● The task
Where a line below holds the string "GpSimd", copy that line.

● Provided records
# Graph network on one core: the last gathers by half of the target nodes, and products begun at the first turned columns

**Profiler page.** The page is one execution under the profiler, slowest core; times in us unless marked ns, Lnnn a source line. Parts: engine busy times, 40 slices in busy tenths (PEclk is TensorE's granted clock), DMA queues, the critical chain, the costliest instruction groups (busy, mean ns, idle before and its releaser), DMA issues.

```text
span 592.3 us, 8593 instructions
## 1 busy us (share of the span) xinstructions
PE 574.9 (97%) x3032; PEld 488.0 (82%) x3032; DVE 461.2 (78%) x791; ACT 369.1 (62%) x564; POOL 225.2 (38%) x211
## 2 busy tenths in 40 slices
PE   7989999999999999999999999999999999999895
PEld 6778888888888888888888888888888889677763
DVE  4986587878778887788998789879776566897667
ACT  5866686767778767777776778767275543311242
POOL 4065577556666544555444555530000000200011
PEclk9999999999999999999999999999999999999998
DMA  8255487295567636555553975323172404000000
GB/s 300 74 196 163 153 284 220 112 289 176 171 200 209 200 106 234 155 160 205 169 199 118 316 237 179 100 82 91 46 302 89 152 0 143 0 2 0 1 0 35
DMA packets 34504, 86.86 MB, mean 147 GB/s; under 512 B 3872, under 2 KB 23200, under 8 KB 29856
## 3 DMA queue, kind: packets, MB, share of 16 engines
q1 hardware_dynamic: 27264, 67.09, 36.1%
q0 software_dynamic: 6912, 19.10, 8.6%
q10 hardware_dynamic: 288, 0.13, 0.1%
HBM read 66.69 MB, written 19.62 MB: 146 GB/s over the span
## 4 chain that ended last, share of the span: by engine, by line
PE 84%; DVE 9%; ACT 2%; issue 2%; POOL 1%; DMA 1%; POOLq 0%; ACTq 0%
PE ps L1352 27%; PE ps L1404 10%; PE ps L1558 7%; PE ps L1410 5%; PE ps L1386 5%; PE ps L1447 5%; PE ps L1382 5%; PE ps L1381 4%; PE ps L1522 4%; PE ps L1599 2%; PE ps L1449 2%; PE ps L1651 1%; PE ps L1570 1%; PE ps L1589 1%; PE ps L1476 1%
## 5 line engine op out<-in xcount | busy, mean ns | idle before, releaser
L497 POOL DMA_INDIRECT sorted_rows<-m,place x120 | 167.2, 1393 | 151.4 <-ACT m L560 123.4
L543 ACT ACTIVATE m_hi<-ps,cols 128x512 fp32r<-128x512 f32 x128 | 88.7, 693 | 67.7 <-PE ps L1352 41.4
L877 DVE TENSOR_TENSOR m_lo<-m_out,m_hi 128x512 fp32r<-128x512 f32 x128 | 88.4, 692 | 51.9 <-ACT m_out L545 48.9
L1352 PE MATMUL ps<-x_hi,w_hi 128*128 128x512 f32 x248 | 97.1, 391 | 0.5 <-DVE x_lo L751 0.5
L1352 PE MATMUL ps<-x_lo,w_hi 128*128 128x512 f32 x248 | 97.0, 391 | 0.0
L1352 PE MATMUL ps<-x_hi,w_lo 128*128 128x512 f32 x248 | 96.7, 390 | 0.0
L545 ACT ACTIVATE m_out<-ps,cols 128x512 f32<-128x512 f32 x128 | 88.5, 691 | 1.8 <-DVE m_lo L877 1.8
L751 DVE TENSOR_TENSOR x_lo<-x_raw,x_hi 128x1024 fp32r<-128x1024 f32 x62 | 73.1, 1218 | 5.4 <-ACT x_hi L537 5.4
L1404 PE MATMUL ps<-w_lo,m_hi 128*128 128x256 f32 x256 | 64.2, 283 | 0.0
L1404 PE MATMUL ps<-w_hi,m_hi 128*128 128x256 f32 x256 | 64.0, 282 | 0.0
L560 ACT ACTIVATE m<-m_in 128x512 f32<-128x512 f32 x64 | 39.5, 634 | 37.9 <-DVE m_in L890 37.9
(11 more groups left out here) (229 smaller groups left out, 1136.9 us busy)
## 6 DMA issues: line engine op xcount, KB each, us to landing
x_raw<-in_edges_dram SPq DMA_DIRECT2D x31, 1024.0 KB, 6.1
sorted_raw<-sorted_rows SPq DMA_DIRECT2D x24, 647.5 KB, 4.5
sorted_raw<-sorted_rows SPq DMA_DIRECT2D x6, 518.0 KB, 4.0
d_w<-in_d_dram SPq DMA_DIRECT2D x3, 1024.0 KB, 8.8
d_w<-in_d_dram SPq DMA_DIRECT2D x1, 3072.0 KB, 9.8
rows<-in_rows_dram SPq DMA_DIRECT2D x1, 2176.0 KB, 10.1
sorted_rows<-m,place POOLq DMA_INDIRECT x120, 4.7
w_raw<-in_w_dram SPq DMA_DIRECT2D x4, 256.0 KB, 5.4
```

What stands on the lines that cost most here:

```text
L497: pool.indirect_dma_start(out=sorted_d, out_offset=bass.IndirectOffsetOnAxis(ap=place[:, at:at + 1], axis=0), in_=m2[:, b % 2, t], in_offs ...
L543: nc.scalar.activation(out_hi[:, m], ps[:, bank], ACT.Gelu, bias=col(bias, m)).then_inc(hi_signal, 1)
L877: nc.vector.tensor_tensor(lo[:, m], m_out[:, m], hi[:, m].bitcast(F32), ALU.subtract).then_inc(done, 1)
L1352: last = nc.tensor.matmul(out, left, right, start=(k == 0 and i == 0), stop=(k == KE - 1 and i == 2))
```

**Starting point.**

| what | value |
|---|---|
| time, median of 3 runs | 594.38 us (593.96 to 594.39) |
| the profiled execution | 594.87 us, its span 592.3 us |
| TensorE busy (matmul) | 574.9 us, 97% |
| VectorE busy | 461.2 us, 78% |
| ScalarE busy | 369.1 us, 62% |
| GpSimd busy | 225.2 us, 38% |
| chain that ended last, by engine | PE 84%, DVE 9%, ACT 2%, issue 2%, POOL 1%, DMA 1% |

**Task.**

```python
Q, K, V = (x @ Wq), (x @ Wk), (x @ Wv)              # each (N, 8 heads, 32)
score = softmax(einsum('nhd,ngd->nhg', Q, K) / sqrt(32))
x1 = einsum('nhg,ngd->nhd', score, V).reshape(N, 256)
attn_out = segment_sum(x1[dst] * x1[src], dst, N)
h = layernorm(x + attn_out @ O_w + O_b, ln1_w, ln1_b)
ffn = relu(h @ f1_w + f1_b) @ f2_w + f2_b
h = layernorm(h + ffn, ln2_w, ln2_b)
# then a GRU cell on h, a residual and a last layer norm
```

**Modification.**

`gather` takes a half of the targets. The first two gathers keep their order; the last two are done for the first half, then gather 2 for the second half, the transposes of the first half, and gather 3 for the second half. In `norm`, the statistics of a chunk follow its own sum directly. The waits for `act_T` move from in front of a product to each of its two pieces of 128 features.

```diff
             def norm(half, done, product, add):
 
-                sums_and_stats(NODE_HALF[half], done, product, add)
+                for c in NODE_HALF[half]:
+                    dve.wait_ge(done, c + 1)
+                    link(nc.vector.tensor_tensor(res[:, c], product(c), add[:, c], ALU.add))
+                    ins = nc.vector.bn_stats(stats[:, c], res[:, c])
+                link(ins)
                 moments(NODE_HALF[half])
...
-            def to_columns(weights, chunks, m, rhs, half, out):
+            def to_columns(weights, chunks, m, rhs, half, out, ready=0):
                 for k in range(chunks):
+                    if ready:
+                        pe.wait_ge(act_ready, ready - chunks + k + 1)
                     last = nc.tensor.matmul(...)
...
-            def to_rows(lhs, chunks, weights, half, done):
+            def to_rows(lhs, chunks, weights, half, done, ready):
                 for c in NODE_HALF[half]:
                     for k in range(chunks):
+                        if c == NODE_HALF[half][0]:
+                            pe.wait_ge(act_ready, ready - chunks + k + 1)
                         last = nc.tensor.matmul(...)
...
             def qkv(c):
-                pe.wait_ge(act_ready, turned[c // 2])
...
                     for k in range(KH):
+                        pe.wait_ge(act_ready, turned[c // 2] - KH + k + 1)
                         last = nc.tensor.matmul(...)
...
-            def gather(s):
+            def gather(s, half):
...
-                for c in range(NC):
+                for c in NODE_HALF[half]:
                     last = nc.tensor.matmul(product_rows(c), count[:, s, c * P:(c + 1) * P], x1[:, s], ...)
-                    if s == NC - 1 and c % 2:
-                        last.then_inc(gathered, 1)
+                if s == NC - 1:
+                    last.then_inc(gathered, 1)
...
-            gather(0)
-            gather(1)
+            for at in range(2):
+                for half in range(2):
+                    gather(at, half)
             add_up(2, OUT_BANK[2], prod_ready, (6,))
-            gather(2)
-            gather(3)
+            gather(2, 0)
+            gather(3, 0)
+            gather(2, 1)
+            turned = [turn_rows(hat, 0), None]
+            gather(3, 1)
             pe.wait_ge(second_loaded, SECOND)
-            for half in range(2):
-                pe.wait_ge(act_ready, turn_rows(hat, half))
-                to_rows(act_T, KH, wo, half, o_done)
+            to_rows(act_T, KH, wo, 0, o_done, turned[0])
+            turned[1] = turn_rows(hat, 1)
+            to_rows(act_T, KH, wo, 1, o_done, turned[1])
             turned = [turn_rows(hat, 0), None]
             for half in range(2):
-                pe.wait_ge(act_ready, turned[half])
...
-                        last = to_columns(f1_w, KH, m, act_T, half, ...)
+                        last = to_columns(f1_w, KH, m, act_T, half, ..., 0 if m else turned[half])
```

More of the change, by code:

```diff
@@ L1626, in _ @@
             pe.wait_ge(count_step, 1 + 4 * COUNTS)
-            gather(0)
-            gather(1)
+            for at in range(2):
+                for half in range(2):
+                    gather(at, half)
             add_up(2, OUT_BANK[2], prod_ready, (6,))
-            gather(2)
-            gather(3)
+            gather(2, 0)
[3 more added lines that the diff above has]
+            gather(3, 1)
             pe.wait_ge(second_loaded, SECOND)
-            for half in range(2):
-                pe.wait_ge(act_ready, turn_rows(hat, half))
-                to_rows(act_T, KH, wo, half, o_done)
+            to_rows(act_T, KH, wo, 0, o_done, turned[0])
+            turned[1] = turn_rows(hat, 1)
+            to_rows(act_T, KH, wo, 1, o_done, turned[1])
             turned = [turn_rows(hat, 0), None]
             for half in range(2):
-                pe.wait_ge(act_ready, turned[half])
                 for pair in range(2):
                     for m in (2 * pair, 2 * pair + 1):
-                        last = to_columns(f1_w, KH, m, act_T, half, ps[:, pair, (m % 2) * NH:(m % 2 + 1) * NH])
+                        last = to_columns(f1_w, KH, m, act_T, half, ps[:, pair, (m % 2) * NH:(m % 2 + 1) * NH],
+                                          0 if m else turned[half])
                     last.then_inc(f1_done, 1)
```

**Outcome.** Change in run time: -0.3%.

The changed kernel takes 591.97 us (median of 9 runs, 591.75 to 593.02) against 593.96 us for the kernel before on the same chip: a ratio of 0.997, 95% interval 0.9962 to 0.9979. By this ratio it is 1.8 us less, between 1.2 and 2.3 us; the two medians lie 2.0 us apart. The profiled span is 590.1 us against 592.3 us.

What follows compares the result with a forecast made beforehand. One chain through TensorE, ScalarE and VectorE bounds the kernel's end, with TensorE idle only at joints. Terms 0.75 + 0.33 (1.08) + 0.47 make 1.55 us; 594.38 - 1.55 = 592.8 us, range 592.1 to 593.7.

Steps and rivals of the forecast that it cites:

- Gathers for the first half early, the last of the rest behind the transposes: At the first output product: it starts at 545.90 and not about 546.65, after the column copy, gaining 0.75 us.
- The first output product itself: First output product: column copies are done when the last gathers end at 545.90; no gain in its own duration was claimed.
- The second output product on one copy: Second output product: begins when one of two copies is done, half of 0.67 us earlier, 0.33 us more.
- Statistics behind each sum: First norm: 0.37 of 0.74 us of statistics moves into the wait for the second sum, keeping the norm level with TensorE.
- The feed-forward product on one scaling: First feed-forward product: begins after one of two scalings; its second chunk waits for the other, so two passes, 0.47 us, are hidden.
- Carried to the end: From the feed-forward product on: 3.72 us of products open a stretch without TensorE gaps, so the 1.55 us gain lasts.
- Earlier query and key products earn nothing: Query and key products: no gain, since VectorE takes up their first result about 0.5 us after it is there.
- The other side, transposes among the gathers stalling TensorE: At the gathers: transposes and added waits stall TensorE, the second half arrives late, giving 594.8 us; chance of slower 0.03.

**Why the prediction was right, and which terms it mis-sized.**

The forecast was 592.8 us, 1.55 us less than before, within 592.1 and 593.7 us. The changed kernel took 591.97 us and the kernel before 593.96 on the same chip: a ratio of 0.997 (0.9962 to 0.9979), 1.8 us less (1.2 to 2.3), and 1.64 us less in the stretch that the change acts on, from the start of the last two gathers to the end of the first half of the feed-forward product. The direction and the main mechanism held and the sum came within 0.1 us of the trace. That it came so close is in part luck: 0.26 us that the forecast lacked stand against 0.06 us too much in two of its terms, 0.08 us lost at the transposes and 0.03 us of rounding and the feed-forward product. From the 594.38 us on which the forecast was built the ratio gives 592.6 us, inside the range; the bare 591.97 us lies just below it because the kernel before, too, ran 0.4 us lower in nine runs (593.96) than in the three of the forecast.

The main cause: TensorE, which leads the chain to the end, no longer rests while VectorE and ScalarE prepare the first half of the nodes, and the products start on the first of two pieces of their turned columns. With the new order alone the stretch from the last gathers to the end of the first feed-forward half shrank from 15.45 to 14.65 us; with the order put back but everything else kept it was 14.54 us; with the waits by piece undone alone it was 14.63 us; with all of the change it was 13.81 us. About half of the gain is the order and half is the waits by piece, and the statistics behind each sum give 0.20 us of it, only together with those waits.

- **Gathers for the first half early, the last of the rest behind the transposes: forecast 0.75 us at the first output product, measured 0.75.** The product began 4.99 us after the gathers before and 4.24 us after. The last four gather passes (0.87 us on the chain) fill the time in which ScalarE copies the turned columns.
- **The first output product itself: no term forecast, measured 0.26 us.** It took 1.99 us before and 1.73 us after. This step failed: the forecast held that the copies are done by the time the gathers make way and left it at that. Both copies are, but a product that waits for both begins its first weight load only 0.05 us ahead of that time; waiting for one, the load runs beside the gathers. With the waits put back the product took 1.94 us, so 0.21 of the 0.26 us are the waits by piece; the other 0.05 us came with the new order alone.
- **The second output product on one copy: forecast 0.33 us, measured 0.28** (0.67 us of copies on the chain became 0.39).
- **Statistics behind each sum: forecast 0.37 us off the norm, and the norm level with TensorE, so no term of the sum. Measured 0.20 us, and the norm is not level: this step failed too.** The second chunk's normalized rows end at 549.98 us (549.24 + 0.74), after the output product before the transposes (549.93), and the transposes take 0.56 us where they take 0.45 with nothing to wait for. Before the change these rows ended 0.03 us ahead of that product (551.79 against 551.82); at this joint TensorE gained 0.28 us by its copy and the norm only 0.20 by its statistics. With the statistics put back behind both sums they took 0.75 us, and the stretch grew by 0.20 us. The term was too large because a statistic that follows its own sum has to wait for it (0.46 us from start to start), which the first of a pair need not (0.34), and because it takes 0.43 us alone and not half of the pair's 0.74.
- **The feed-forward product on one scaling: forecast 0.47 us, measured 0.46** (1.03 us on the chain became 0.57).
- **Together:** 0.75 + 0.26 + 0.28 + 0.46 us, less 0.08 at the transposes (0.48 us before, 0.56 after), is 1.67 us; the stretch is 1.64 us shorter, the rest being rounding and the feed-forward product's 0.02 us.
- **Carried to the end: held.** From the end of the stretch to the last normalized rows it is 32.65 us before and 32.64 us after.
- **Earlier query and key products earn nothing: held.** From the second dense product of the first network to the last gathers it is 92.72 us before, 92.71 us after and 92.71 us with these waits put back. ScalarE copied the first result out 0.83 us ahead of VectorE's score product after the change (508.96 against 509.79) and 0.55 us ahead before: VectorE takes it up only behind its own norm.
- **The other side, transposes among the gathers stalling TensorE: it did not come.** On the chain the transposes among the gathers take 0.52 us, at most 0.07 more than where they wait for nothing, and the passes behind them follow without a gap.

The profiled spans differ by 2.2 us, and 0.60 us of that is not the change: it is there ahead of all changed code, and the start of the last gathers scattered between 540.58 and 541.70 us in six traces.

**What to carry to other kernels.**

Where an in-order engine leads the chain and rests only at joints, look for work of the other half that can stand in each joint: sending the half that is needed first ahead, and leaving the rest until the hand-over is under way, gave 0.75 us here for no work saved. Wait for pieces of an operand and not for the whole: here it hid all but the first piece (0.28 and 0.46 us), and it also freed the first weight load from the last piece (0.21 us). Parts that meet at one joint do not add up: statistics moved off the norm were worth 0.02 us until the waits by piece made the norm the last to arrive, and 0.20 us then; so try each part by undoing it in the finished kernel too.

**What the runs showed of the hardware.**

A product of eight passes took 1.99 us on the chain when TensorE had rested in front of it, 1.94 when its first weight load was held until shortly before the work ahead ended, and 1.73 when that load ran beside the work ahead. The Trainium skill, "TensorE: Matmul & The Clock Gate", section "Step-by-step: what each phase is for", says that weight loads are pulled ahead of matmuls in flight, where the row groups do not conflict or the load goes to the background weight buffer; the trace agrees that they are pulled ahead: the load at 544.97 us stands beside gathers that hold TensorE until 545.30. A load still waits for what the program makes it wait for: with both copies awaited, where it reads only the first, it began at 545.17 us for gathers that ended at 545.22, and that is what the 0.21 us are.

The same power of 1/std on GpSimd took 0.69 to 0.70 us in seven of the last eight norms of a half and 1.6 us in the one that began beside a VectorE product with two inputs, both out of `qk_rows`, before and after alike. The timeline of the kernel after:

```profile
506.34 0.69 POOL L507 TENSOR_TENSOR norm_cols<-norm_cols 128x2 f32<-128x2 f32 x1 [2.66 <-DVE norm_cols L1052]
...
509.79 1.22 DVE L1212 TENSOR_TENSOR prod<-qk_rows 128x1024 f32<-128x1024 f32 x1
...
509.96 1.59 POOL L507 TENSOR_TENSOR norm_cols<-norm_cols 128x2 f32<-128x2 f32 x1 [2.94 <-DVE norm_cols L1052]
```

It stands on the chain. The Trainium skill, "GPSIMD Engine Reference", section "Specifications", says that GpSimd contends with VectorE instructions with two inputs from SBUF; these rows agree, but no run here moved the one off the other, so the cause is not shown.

● Exercise result
| GpSimd busy | 225.2 us, 38% |
The same power of 1/std on GpSimd took 0.69 to 0.70 us in seven of the last eight norms of a half and 1.6 us in the one that began beside a VectorE product with two inputs, both out of `qk_rows`, before and after alike. The timeline of the kernel after:
It stands on the chain. The Trainium skill, "GPSIMD Engine Reference", section "Specifications", says that GpSimd contends with VectorE instructions with two inputs from SBUF; these rows agree, but no run here moved the one off the other, so the cause is not shown.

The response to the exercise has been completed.